_ABOUT THIS EXERCISE_: Look through the records and copy every line in which "forms" appears.

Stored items
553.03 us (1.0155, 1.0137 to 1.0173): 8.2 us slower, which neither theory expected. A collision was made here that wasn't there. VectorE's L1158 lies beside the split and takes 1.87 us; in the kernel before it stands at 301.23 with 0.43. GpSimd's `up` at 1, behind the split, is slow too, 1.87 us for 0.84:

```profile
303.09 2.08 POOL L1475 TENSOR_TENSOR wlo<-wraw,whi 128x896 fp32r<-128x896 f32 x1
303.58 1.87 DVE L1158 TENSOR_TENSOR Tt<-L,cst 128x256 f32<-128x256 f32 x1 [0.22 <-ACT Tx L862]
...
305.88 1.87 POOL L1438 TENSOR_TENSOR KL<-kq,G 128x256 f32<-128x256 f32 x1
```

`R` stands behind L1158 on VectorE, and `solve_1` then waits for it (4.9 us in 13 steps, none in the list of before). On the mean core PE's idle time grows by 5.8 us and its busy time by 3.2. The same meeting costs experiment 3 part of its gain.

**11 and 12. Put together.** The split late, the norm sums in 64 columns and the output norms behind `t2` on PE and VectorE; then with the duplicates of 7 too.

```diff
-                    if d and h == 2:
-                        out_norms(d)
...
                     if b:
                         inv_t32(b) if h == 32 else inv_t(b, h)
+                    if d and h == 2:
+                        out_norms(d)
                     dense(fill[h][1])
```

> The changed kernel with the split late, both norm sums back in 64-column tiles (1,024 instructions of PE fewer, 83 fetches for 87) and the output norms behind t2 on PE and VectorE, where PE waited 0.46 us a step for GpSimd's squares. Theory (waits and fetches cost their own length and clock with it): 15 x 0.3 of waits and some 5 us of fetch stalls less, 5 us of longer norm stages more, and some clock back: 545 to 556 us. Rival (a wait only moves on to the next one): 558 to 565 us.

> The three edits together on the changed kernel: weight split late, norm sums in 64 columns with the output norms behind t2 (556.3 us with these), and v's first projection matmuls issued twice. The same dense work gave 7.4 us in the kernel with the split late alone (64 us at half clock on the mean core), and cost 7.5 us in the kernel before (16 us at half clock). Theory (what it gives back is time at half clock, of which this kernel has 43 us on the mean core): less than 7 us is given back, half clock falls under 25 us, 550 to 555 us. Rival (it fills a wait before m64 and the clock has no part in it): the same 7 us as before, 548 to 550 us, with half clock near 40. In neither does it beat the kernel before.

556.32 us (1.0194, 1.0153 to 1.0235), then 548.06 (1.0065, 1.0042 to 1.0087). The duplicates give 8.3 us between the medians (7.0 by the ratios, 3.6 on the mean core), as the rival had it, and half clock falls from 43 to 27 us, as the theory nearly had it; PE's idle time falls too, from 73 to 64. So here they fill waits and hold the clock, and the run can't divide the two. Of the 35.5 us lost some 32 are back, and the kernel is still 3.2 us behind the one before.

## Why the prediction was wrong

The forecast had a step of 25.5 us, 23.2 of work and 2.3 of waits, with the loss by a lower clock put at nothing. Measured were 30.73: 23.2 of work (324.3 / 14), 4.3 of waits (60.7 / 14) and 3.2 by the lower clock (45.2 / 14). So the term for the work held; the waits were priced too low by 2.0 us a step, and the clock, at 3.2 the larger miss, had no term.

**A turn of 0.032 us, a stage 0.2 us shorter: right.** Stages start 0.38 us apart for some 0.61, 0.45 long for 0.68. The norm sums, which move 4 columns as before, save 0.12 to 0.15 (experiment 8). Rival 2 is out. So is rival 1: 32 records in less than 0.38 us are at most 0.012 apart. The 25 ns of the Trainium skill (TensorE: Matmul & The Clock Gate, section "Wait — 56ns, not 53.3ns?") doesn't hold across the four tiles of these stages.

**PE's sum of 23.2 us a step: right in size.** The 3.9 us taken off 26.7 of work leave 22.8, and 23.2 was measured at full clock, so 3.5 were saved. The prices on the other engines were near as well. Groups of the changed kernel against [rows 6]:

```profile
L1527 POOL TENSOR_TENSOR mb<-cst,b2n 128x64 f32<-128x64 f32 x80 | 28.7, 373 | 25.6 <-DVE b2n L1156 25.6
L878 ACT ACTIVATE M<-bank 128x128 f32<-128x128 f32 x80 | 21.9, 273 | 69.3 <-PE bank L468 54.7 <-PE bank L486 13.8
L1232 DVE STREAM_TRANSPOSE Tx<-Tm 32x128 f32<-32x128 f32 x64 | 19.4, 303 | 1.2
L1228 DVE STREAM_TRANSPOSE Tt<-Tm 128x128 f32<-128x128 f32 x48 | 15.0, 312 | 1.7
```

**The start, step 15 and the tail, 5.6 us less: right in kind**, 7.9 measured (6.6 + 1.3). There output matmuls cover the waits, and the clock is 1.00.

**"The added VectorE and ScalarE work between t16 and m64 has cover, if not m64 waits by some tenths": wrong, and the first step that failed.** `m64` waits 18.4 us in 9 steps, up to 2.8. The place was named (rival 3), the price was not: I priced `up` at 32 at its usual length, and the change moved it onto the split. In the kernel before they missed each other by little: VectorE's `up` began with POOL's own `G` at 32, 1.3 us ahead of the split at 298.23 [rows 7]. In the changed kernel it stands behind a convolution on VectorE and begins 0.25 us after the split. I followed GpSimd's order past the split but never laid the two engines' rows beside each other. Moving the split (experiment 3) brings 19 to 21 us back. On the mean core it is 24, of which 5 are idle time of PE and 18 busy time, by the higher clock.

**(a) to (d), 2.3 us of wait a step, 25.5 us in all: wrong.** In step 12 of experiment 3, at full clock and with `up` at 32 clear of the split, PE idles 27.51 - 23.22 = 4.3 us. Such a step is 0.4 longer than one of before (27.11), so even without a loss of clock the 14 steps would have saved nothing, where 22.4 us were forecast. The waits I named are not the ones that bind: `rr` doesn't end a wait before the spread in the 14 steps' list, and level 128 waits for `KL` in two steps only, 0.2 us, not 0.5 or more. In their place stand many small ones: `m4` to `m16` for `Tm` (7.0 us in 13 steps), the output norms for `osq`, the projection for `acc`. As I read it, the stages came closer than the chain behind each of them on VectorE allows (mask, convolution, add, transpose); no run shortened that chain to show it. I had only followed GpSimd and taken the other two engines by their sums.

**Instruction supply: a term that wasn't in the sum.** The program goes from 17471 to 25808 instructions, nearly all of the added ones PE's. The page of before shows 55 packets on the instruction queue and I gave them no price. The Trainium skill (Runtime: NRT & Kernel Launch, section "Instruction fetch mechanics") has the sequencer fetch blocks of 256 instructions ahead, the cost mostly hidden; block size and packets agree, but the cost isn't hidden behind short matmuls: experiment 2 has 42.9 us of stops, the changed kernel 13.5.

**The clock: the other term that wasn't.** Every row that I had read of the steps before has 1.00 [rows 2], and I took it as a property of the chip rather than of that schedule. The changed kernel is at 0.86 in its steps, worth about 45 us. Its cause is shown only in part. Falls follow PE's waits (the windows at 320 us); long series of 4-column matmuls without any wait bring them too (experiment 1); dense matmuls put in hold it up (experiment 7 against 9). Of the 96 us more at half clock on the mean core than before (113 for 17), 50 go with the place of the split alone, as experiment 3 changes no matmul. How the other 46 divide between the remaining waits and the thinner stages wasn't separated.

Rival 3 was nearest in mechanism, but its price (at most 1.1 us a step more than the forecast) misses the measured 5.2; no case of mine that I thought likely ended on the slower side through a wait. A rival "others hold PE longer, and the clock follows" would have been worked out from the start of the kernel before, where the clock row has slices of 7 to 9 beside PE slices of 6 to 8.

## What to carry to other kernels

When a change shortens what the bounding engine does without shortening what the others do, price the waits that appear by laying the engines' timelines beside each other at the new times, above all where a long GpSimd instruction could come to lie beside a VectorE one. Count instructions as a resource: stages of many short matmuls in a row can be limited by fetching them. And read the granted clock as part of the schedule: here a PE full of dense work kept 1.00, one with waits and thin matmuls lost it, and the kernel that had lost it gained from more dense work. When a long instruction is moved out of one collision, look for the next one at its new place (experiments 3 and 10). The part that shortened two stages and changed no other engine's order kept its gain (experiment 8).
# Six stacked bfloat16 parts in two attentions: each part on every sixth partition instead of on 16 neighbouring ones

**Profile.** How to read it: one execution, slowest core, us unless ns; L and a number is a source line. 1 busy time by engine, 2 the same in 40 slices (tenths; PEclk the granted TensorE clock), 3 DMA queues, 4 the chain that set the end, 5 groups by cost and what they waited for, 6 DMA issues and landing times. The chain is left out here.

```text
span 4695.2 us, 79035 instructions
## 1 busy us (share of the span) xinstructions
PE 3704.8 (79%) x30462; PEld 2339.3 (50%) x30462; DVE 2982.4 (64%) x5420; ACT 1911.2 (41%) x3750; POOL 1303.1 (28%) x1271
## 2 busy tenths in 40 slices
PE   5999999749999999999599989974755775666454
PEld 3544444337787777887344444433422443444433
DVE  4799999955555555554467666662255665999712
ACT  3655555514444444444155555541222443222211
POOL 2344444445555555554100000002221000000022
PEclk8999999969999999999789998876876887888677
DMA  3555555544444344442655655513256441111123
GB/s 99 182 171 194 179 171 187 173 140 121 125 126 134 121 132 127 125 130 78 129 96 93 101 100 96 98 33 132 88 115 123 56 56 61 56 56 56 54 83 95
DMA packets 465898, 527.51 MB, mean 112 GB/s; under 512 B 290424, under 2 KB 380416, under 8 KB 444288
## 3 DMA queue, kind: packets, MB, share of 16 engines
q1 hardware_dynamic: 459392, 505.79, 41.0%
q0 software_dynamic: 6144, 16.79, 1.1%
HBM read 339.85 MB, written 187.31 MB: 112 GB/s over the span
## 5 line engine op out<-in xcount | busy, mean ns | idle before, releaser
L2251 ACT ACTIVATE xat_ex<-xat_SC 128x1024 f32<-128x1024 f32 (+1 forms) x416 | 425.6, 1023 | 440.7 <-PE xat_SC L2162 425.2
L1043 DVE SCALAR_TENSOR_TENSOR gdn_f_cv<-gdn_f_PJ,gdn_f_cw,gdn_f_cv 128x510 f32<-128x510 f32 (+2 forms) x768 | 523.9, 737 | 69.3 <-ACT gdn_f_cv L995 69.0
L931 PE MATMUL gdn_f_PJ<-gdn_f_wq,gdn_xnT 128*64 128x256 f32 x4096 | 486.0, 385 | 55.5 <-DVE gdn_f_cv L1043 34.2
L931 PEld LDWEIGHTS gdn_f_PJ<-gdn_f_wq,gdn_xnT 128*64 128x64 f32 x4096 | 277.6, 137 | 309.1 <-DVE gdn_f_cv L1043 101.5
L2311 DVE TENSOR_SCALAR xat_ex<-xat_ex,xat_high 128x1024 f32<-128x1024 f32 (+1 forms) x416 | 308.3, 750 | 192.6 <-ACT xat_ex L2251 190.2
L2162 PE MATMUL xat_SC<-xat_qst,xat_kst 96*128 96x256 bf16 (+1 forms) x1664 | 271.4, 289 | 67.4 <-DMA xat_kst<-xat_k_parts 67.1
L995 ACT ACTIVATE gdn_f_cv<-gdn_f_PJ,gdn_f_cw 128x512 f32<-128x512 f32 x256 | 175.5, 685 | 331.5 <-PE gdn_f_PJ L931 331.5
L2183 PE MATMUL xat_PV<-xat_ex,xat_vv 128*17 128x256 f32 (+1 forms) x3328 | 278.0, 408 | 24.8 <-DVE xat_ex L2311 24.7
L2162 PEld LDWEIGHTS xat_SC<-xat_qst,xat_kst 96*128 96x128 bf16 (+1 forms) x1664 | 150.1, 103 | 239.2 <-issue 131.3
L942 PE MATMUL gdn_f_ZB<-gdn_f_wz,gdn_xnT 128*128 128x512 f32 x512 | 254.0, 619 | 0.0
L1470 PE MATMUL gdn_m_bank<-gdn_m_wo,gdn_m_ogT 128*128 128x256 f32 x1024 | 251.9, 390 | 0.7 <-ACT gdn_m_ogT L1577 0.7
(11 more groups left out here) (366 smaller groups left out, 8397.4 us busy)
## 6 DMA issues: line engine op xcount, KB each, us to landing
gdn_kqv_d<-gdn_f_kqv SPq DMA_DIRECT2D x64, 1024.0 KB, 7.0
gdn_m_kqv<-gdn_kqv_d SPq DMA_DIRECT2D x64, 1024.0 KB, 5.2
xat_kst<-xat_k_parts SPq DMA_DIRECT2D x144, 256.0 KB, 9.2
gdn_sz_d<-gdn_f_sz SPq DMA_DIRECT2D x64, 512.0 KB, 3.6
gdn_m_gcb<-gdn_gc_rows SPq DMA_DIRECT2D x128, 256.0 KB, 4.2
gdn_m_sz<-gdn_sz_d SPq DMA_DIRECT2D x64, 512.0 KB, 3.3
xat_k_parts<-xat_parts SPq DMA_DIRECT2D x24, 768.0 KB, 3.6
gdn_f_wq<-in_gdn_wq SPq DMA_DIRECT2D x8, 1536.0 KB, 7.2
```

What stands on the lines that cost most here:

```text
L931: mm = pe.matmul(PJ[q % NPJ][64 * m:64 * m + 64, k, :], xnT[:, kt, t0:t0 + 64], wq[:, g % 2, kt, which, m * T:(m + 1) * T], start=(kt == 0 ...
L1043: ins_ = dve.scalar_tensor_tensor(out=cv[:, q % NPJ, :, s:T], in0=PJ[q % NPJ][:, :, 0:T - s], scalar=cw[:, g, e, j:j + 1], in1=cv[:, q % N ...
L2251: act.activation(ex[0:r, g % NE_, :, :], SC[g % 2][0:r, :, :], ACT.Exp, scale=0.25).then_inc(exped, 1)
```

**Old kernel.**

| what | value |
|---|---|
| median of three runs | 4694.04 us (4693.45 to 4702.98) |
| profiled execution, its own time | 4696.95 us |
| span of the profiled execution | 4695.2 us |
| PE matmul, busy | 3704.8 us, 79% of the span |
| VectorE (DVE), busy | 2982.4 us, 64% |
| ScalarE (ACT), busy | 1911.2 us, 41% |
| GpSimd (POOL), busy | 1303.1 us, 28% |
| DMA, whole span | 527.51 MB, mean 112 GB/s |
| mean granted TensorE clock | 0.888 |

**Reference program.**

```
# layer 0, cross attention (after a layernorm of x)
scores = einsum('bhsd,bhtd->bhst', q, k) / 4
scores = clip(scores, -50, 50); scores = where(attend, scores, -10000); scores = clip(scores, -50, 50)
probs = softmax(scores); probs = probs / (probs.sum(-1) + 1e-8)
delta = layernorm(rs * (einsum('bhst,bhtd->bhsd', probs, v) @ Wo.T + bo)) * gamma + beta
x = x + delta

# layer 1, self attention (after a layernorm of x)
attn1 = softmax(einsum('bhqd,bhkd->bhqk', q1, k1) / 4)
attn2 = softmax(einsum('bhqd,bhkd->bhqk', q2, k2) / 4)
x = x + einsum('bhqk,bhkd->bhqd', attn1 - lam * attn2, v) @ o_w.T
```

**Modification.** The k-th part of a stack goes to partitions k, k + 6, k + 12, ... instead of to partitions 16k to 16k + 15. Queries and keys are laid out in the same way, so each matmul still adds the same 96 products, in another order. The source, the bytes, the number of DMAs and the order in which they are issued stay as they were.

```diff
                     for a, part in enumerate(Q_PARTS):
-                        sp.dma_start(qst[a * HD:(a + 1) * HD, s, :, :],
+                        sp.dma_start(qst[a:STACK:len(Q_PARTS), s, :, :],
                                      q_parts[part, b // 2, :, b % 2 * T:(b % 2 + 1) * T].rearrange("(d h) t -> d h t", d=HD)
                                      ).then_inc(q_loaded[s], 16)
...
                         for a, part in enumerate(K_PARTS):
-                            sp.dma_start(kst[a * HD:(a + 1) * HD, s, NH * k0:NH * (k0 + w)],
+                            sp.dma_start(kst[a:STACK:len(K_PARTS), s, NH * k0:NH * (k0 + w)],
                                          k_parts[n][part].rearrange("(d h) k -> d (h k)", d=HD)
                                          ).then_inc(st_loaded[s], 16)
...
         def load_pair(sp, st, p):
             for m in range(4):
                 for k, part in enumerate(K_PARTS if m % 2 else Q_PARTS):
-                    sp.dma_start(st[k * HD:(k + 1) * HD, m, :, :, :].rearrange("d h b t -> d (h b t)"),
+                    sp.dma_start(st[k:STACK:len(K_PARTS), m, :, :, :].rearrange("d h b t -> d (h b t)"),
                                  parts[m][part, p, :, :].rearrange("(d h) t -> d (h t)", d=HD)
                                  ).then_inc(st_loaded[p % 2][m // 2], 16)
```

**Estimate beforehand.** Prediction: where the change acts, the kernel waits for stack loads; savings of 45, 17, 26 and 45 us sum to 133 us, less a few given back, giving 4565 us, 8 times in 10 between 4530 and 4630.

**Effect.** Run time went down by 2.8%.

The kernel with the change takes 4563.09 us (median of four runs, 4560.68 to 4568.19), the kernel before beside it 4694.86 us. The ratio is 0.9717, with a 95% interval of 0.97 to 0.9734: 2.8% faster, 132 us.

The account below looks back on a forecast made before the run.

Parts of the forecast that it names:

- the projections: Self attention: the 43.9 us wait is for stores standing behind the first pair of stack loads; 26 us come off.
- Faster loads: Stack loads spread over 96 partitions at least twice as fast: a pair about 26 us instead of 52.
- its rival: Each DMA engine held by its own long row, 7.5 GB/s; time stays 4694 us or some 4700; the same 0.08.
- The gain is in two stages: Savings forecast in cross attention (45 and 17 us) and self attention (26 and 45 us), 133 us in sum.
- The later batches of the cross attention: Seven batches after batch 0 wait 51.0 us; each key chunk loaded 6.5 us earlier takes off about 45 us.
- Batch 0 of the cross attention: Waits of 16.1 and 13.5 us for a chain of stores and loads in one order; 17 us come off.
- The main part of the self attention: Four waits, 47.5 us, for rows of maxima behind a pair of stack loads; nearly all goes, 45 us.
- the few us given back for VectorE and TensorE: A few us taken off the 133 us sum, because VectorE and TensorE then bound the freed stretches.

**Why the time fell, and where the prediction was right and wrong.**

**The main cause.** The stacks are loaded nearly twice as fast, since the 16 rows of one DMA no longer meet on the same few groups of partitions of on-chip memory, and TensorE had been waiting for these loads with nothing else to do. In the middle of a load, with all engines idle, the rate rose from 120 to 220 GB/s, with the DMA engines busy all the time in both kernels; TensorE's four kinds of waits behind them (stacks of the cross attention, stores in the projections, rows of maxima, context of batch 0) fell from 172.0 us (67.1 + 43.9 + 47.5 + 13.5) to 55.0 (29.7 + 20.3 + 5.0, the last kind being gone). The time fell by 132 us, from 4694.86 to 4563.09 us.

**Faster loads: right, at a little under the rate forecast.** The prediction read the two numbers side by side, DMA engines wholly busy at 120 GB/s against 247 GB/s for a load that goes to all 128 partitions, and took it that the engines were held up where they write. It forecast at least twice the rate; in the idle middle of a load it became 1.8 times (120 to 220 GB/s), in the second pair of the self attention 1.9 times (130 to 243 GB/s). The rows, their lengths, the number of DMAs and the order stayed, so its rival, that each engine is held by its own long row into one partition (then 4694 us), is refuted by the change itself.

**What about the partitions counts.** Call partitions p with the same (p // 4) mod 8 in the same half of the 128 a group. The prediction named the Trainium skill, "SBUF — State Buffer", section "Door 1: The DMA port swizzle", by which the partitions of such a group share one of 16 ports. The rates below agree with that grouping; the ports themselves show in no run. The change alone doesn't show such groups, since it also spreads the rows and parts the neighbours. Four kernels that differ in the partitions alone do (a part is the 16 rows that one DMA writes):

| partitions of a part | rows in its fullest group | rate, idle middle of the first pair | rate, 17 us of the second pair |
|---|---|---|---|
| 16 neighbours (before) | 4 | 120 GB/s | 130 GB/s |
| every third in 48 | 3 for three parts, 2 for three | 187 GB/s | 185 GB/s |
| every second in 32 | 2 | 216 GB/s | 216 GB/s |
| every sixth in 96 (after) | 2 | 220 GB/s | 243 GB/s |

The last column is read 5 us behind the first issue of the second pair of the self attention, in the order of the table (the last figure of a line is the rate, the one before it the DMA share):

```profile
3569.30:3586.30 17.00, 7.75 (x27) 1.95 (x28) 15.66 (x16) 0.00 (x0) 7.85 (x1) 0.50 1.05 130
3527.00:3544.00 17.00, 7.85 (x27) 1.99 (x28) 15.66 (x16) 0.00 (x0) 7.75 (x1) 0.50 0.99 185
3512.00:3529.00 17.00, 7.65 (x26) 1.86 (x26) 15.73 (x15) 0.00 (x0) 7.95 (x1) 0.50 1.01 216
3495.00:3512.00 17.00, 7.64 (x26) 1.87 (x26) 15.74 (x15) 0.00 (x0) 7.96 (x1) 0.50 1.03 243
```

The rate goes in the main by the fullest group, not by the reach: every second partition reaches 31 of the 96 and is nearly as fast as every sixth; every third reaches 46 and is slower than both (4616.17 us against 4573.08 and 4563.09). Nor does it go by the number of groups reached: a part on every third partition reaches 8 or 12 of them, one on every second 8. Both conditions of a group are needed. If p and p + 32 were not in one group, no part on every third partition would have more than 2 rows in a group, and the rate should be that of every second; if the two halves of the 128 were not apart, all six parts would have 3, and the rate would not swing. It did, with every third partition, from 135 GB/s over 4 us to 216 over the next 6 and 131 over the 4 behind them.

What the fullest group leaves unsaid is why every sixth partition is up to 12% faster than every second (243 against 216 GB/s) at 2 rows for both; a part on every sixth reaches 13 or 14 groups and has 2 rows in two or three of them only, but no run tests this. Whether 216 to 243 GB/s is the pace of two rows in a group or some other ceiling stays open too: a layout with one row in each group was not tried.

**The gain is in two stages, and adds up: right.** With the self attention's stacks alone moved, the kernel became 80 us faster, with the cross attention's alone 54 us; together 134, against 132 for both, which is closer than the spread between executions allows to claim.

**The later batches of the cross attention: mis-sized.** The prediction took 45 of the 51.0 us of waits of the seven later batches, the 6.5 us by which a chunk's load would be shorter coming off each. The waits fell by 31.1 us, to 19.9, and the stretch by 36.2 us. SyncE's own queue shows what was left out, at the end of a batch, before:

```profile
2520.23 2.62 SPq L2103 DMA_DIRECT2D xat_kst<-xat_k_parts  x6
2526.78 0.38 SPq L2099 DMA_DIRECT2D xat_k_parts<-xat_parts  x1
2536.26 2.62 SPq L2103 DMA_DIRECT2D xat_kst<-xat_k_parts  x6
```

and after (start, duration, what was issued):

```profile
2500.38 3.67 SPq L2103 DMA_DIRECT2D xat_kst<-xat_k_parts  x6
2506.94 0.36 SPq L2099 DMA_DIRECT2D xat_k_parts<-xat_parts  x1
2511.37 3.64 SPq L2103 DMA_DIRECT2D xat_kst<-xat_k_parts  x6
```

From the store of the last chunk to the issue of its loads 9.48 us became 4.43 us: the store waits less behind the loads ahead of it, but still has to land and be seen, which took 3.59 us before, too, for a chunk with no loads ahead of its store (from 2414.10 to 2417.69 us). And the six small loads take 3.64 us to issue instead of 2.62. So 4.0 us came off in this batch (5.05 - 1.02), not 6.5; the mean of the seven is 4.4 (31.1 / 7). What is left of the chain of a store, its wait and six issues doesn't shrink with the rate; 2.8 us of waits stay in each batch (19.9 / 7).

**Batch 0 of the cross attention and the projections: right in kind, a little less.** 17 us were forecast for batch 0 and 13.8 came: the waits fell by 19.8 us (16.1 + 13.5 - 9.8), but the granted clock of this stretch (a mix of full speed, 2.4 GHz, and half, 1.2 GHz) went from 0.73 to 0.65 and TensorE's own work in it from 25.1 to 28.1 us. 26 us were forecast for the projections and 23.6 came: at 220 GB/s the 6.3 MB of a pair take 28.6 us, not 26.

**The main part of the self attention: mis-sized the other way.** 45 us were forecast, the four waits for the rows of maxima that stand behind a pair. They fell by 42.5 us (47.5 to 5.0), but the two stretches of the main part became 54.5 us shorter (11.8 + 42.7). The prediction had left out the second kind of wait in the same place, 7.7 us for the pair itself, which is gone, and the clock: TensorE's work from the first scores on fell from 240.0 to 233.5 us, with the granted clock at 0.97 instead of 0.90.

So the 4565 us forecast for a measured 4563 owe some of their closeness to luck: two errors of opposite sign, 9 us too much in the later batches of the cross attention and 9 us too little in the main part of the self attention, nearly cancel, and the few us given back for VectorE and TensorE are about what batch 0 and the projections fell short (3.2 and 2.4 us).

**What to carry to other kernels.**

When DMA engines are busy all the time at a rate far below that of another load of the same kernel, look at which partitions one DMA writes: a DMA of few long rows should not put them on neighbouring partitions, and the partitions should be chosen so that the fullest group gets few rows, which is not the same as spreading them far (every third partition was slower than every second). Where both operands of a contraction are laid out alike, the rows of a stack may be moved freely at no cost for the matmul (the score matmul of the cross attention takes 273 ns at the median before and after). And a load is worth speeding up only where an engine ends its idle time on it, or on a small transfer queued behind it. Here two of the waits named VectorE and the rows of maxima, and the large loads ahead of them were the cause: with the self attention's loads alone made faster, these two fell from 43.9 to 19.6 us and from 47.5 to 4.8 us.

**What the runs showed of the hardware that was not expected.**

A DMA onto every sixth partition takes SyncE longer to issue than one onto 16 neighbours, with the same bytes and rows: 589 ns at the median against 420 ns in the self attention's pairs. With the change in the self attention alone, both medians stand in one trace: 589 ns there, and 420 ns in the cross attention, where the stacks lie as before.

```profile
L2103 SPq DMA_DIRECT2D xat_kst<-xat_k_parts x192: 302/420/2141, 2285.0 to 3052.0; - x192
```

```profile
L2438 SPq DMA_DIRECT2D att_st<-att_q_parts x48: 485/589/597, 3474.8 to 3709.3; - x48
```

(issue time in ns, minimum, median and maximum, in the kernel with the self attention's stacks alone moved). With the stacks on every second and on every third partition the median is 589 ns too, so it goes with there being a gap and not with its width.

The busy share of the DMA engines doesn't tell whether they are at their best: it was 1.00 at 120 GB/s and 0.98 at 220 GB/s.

_YOUR RESPONSE_:
L2251 ACT ACTIVATE xat_ex<-xat_SC 128x1024 f32<-128x1024 f32 (+1 forms) x416 | 425.6, 1023 | 440.7 <-PE xat_SC L2162 425.2
L1043 DVE SCALAR_TENSOR_TENSOR gdn_f_cv<-gdn_f_PJ,gdn_f_cw,gdn_f_cv 128x510 f32<-128x510 f32 (+2 forms) x768 | 523.9, 737 | 69.3 <-ACT gdn_f_cv L995 69.0
L2311 DVE TENSOR_SCALAR xat_ex<-xat_ex,xat_high 128x1024 f32<-128x1024 f32 (+1 forms) x416 | 308.3, 750 | 192.6 <-ACT xat_ex L2251 190.2
L2162 PE MATMUL xat_SC<-xat_qst,xat_kst 96*128 96x256 bf16 (+1 forms) x1664 | 271.4, 289 | 67.4 <-DMA xat_kst<-xat_k_parts 67.1
L2183 PE MATMUL xat_PV<-xat_ex,xat_vv 128*17 128x256 f32 (+1 forms) x3328 | 278.0, 408 | 24.8 <-DVE xat_ex L2311 24.7
L2162 PEld LDWEIGHTS xat_SC<-xat_qst,xat_kst 96*128 96x128 bf16 (+1 forms) x1664 | 150.1, 103 | 239.2 <-issue 131.3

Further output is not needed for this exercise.